At drinks-led dinners, I ask guests to decipher — blind — aspects of wines from provenance to price, and sometimes whether they bear a male or female touch. They invariably accurately identify the maker’s gender.
Julia Stafford, founder of Wine Pantry, a shop devoted to British drinks, attributes luck to such deduction, although tasting a drink’s target gender is child’s play: ‘The sweeter the wine, the more likely the audience is female. Add enough sugar to lemon juice and it will taste good. But the assumption women always choose sweeter wine is patronising and obsolete — they want quality.’

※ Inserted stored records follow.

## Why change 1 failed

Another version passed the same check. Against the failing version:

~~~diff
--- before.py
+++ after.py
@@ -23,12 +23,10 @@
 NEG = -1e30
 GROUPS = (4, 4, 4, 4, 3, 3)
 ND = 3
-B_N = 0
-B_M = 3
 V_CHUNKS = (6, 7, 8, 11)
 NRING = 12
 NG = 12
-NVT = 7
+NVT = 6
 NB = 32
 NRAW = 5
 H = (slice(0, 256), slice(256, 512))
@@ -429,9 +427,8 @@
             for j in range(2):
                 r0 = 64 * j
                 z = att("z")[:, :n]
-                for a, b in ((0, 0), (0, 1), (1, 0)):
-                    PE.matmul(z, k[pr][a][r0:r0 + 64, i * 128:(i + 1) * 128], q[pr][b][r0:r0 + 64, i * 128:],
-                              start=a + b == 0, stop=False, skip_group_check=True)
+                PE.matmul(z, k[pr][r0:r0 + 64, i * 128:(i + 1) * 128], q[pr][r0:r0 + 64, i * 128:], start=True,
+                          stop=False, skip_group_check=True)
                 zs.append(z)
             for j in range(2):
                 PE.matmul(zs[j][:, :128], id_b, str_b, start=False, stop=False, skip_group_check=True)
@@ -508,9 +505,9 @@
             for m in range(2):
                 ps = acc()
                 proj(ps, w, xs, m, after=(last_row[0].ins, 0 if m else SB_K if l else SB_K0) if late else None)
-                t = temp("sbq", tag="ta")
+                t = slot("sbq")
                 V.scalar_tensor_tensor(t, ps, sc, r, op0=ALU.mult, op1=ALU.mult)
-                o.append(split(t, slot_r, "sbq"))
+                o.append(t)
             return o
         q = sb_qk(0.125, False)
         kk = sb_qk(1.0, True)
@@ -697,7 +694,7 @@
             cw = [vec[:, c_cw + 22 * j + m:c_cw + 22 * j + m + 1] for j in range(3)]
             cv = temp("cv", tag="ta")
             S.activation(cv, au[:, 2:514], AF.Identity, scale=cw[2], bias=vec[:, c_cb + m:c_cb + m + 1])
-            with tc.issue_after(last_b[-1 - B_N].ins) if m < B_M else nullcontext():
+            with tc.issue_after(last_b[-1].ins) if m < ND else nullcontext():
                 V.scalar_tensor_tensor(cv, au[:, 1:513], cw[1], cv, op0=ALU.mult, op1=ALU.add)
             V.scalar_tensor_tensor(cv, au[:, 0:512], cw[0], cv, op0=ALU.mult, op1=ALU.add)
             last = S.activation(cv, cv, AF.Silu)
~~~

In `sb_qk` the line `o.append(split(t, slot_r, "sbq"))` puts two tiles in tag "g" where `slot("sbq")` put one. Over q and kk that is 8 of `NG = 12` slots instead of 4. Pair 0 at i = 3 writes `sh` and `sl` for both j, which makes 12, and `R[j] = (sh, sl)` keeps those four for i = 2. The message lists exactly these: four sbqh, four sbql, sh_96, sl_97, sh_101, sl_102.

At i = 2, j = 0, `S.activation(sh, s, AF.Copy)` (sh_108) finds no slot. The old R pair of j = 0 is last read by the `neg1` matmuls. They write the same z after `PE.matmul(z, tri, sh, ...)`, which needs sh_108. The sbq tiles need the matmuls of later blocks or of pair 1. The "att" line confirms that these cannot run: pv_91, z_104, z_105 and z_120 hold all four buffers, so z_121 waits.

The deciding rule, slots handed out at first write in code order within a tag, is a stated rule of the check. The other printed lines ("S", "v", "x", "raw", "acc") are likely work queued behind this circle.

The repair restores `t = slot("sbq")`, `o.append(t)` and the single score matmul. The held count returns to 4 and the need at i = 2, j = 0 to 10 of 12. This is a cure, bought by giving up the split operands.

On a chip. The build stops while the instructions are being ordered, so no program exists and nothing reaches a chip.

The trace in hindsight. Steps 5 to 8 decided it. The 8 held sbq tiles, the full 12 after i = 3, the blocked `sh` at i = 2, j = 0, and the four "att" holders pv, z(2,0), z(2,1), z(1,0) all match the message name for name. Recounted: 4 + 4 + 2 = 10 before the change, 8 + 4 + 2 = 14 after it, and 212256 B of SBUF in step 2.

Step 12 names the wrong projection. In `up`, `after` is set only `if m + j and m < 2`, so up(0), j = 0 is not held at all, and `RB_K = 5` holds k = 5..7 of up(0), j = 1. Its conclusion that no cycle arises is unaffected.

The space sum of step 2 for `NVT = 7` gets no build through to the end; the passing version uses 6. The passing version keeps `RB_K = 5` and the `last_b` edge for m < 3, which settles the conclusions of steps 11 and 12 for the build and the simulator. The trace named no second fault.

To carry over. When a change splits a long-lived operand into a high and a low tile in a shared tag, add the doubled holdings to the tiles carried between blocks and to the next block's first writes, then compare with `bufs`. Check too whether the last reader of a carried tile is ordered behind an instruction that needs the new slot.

Meanwhile, Neleen Strauss, restaurateur of High Timber overlooking the Millennium Bridge, is droll: ‘If the wine tastes like it can multitask, it was definitely made by a woman. But seriously, the divide isn’t between men and women, but those devoted to making and selling good wine versus those whose first and last thoughts are commercial.’
Born in vine-free Bremen to doctor parents, Eva Fricke crafts lucid Rieslings, including her greengage-scented, flinty Kiedricher QbA Trocken 2015 from a microscopic vineyard hugging steep slate in the Rheingau, a five-hour drive south (£20.60; laywheeler.com).
Norma Ratcliffe was one of the first women to make wine in South Africa. As head winemaker for three decades at Warwick, Stellenbosch, she still oversees press tastings, including mine, and informs the house style, overseeing protégé Nic Van Aarde. Warwick Estate Trilogy 2011 is Cabernet-led with graphite, mulberry and vanilla flavours (£19.50, thewinesociety.com). Daughter Jenny Ratcliffe-Wright continues the bloodline as a Cape Wine Master.
Cherie Spriggs commands operations at England’s most prominent wine estate, Nyetimber, conferred by Henry VIII to Anne of Cleves as part of the annulment settlement. Coral-coloured, the adult rosé is buoyant and honeyed, leaving raspberry and bergamot scent trails (£45, winepantry.co.uk).